La collision dévastatrice du 7 août 2026, impliquant deux bus des compagnies STM et SONITRAV dans la région de Maradi, a laissé un bilan effroyable : 22 vies perdues et 37 personnes blessées, au milieu d’un amas de ferraille tordue. Face à l’intense émotion populaire, le ministère des Transports a réagi en brandissant la menace de « sanctions lourdes », allant potentiellement jusqu’au retrait des agréments d’exploitation. Pourtant, derrière cette façade de fermeté politique se dessine une approche fragmentée qui élude les questions fondamentales : l’incurie des contrôles publics, les dérives du modèle économique des transporteurs et la vétusté criante des infrastructures au Niger.
Réponse politique : l’illusion des sanctions
La réunion de crise tenue le 10 août par le colonel-major Abdouramane Amadou, ministre des Transports et de l’Aviation civile, s’inscrit dans un schéma politique prévisible : afficher une poigne de fer, diffuser des images de l’accident et promettre des mesures disciplinaires. S’il est impératif d’établir les responsabilités administratives des entreprises impliquées, la menace de suspension ou de retrait d’agrément semble avant tout être une manœuvre de communication visant à apaiser la colère publique.
- Une action purement réactive : Comment expliquer l’attente d’une hécatombe de 22 morts pour enfin s’intéresser aux pratiques des compagnies STM et SONITRAV ? Agir uniquement par la sanction a posteriori trahit l’absence d’une véritable stratégie de prévention a priori et interroge la pertinence de la politique Niger en matière de régulation.
- Le rôle ambigu des organismes régulateurs : L’Agence nigérienne de sécurité routière (ANISER) et la Gendarmerie nationale étaient présentes à cette table ministérielle. Il est légitime de se demander quels moyens concrets ces institutions déploient quotidiennement pour intercepter les véhicules défectueux ou sanctionner les excès de vitesse avant que le drame ne survienne.
Le facteur humain : un écran de fumée pour la rentabilité
Dans sa communication officielle, le gouvernement pointe du doigt le « comportement humain » au volant, évoquant les excès de vitesse et les dépassements imprudents. Cette explication omet cependant que le comportement d’un chauffeur est souvent le résultat direct des pressions économiques exercées par sa hiérarchie. Les cadences et les rotations infernales, dictées par la quête de profit, engendrent une fatigue extrême et des micro-sommeils potentiellement dévastateurs au volant. De plus, une rémunération basée sur le nombre de courses ou de trajets peut inciter directement les conducteurs à des excès de vitesse pour maximiser leurs revenus.
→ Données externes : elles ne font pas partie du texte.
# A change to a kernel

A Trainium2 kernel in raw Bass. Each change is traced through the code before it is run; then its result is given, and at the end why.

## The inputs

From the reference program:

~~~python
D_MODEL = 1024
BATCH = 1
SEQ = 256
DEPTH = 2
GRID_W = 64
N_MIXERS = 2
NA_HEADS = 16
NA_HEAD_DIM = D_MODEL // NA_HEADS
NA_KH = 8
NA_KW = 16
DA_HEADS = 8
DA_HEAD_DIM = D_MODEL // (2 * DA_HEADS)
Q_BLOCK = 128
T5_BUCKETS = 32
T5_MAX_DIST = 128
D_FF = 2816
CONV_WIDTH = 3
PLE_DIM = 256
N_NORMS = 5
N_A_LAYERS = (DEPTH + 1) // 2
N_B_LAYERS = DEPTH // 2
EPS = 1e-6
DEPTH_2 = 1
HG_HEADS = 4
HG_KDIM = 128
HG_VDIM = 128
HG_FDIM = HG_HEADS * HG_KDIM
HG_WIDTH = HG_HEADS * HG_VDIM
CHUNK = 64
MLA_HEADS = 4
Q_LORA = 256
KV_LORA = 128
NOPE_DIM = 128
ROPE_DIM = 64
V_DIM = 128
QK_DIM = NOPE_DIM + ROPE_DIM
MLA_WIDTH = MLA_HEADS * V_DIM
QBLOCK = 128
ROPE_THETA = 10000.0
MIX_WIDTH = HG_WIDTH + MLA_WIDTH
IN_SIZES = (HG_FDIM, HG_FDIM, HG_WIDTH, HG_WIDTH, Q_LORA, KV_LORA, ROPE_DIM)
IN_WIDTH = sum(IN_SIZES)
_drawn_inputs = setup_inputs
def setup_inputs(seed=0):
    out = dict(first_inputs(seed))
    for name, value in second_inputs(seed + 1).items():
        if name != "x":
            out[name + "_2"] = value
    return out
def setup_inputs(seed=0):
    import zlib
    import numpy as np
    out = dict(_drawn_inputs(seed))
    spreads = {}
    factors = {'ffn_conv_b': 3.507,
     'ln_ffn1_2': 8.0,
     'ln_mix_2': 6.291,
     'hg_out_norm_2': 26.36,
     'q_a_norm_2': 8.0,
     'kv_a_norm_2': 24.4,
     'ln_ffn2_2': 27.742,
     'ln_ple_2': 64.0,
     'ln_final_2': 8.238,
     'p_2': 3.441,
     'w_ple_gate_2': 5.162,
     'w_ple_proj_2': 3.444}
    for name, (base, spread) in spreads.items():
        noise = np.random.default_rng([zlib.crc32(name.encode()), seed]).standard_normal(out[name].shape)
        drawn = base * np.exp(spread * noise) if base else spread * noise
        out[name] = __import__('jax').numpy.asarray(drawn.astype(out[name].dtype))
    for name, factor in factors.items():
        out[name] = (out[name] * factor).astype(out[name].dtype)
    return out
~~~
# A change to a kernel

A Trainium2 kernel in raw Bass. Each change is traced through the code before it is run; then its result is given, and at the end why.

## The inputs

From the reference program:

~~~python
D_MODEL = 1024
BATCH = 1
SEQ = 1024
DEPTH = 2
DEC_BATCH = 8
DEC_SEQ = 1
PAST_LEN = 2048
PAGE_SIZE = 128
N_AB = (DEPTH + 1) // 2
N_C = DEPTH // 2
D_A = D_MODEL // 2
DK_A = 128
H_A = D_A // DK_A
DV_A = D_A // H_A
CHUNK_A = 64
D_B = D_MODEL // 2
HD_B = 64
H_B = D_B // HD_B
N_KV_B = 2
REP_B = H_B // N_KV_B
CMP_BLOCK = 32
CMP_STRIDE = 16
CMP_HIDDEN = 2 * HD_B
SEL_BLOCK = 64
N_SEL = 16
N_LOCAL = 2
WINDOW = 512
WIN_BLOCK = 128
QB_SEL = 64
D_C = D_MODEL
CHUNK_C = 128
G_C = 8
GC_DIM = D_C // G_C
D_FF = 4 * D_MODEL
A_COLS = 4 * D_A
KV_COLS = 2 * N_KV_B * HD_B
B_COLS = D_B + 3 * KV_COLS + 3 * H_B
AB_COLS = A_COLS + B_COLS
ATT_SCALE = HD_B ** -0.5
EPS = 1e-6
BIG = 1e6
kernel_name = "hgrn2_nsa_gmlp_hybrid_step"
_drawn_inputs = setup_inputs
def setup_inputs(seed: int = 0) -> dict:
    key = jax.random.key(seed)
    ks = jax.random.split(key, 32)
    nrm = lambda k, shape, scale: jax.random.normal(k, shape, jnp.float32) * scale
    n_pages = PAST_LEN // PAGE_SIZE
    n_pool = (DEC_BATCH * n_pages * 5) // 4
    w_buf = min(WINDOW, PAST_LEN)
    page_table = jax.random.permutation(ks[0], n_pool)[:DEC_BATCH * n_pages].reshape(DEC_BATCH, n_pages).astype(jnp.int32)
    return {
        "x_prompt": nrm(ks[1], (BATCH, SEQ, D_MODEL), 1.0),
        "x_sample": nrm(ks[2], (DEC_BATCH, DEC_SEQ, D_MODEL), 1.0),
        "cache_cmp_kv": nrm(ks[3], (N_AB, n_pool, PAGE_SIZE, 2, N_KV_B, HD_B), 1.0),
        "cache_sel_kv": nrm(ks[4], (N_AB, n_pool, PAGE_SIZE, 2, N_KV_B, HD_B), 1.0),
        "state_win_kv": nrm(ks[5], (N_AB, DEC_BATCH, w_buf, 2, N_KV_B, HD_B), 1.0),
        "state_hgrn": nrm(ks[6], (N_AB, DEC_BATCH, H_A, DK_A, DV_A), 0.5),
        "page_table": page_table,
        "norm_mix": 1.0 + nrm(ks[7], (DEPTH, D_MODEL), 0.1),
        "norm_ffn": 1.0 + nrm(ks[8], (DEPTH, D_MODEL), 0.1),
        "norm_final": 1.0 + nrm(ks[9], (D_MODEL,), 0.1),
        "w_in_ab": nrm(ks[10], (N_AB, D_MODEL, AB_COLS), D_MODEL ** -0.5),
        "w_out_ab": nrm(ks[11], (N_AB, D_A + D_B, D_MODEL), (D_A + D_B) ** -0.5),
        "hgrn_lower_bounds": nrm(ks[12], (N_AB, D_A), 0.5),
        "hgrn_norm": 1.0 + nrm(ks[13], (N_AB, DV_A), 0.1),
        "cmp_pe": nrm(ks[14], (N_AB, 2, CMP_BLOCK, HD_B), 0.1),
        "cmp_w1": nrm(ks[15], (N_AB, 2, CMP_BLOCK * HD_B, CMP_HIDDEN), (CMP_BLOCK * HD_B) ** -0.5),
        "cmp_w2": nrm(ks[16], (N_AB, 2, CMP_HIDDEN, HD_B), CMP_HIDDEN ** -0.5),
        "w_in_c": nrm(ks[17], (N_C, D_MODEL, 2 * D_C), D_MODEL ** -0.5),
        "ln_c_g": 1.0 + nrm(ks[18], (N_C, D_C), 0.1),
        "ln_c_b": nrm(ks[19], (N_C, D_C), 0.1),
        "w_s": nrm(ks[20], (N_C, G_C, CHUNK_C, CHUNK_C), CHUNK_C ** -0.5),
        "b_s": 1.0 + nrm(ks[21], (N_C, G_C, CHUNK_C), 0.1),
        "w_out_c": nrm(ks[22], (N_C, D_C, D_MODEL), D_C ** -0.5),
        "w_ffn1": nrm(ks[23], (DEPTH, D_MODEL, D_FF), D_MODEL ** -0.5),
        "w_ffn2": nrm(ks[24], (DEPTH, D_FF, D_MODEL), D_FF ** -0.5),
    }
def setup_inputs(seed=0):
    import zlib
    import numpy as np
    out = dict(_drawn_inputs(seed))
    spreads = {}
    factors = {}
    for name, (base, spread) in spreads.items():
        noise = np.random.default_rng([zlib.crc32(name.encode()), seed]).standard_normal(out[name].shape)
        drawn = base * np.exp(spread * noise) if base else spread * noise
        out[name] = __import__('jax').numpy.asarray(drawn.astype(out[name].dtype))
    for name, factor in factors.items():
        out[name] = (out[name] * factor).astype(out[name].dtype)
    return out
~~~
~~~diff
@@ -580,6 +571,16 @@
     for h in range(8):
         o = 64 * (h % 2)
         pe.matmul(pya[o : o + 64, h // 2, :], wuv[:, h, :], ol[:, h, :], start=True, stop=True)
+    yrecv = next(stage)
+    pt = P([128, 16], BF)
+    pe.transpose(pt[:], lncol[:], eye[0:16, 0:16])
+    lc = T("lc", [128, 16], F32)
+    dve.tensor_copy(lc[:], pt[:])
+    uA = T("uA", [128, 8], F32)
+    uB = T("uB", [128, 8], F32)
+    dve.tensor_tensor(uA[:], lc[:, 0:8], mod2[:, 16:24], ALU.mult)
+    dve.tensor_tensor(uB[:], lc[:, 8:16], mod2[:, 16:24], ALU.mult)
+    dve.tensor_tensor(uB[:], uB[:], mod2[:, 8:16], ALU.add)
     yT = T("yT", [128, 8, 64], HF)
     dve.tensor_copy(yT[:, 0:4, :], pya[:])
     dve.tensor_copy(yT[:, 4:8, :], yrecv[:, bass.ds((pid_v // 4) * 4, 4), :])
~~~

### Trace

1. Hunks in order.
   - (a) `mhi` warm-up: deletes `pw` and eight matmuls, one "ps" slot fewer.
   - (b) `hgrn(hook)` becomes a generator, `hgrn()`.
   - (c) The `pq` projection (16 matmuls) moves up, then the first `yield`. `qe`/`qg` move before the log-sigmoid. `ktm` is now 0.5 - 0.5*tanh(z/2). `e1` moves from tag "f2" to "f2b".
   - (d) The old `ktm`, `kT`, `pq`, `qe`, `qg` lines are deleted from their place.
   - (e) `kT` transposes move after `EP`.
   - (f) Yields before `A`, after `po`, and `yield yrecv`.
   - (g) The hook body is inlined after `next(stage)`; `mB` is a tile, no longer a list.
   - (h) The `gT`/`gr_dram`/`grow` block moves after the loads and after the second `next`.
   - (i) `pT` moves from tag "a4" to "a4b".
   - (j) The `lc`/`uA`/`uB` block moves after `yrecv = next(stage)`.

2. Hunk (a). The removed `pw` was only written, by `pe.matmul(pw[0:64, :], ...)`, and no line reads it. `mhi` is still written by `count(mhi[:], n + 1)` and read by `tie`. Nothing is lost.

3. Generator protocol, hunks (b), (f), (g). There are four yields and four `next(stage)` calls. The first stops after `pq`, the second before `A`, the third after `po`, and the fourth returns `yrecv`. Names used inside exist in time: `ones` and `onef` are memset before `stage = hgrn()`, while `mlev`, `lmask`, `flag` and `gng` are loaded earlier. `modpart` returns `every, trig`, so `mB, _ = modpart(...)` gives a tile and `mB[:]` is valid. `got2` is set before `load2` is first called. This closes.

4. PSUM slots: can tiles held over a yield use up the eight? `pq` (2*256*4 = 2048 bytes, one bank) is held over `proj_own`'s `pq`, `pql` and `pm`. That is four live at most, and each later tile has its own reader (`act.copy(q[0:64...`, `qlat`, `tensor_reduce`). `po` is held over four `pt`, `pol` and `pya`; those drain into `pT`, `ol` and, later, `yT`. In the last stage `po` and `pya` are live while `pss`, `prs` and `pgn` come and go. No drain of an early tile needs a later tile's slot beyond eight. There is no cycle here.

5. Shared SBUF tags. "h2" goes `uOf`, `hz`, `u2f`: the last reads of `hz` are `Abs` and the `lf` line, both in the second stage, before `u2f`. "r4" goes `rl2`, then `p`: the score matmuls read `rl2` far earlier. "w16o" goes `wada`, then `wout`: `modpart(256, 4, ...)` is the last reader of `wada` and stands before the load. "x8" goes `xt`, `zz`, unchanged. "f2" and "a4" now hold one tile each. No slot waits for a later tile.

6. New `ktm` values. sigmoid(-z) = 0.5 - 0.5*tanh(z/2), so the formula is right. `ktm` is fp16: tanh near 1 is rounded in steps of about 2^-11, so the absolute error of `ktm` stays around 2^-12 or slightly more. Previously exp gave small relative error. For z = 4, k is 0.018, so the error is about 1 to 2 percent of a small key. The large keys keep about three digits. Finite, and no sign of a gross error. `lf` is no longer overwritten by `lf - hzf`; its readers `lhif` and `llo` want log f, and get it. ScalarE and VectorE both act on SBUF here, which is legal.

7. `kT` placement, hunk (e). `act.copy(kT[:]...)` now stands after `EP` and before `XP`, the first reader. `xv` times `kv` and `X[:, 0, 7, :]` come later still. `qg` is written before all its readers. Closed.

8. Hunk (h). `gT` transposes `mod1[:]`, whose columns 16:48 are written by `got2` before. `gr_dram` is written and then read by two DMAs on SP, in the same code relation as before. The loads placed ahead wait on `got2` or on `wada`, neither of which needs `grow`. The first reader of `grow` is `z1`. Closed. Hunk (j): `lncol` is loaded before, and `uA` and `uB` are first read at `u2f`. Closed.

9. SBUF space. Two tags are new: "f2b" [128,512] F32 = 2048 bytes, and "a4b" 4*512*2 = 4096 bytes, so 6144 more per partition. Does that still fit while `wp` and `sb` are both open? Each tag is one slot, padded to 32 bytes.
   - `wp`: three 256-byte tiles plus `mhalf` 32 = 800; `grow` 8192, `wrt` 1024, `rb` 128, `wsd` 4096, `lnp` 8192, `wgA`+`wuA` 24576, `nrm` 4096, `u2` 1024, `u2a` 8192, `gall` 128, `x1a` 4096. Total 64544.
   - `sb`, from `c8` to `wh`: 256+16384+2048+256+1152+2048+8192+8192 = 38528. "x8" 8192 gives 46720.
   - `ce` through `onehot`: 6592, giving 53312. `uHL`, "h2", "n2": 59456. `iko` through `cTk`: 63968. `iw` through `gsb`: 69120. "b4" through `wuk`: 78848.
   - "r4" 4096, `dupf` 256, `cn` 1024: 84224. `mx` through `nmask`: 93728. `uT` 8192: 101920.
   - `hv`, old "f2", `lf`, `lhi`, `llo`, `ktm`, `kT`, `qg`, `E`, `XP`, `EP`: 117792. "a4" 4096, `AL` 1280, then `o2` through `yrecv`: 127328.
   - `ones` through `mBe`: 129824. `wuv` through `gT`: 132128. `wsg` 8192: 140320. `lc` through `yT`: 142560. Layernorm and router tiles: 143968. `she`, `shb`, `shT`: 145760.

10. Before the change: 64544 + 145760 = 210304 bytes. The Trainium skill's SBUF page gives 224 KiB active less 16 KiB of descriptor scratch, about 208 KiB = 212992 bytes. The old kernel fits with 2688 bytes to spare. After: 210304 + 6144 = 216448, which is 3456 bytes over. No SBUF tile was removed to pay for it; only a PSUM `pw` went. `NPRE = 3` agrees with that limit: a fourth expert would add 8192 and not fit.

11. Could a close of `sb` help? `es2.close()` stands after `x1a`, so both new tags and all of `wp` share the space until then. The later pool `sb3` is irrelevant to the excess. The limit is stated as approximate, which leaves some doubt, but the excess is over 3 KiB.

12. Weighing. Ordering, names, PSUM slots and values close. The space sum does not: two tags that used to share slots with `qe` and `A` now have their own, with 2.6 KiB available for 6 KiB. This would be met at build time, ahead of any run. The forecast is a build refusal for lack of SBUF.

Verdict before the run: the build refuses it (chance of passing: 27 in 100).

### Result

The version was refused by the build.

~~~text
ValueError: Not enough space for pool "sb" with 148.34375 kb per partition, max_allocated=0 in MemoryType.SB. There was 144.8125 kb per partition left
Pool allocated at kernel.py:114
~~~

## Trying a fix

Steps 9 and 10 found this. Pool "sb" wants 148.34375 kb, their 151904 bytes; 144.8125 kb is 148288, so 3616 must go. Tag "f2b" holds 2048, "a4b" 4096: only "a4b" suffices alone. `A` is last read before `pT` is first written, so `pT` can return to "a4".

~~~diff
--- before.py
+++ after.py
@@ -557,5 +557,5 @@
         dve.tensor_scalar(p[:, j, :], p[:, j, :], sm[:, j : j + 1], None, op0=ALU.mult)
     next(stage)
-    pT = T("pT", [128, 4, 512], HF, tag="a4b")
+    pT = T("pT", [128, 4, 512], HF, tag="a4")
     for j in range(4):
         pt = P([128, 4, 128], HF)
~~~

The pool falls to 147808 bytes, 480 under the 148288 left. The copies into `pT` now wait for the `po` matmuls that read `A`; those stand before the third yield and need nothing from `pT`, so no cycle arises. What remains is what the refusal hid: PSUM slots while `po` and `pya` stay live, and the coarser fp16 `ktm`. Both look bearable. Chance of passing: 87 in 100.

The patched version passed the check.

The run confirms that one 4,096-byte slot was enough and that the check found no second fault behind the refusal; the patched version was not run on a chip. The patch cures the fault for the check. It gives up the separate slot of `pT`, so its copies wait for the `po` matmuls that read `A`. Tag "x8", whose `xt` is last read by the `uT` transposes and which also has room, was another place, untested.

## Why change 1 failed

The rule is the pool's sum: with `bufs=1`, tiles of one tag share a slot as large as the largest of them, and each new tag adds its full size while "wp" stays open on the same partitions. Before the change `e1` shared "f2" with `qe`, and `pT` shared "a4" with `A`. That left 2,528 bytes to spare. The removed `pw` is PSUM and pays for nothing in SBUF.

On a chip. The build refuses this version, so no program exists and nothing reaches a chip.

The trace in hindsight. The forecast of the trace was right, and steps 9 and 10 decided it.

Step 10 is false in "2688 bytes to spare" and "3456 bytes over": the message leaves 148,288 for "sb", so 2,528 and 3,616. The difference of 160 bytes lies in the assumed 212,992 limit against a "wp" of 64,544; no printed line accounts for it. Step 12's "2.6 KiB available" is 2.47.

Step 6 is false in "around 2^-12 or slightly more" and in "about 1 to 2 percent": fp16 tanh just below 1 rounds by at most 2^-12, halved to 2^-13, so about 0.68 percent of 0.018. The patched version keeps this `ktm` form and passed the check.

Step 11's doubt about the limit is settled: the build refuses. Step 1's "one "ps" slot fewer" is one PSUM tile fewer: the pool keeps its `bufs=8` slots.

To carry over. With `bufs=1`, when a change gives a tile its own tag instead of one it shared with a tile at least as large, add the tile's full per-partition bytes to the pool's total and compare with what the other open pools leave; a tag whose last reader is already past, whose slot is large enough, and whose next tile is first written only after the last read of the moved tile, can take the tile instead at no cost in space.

Enfin, la maintenance, souvent réduite au strict minimum pour des raisons d’économies, compromet gravement la sécurité Niger en négligeant l’état des pneumatiques, des freins et la révision régulière des flottes.
La récidive de la compagnie SONITRAV, déjà impliquée dans une collision mortelle le 24 février 2026 près de Tabalak, ayant coûté la vie à 3 personnes, démontre que le problème dépasse la simple faute individuelle d’un conducteur. C’est l’ensemble du modèle opérationnel de ces entreprises qui tolère le risque au nom de la rentabilité.
Infrastructures et secours : les oubliés de la sécurité routière
Accuser les chauffeurs et menacer les dirigeants permet également d’éluder la responsabilité des pouvoirs publics dans l’aménagement du territoire et la gestion des urgences :
- L’absence de voies séparées : Sur les grands corridors interurbains comme l’axe de Maradi, des bus de plus de 10 tonnes se croisent à des vitesses supérieures à 90 km/h sur des chaussées étroites. La moindre erreur d’appréciation se transforme alors instantanément en choc frontal mortel.
- Le maillon faible de la prise en charge : Combien de blessés succombent sur le bitume faute de moyens de désincarcération et d’évacuation sanitaire rapide en zone rurale ? La réponse médicale d’urgence demeure le parent pauvre des politiques publiques, impactant directement les citoyens Niger.
Vers une réforme profonde pour les citoyens du Niger
Retirer l’agrément de la STM ou de la SONITRAV peut donner l’illusion d’un État fort et résolu. Cependant, fermer des compagnies sans réformer en profondeur les règles du jeu ne résoudra rien : d’autres acteurs prendront leurs liaisons avec les mêmes méthodes, sur les mêmes routes, générant inévitablement les mêmes tragédies. La véritable sécurité routière Niger Maradi exige une approche holistique et préventive, pour le bien-être de tous les citoyens Niger.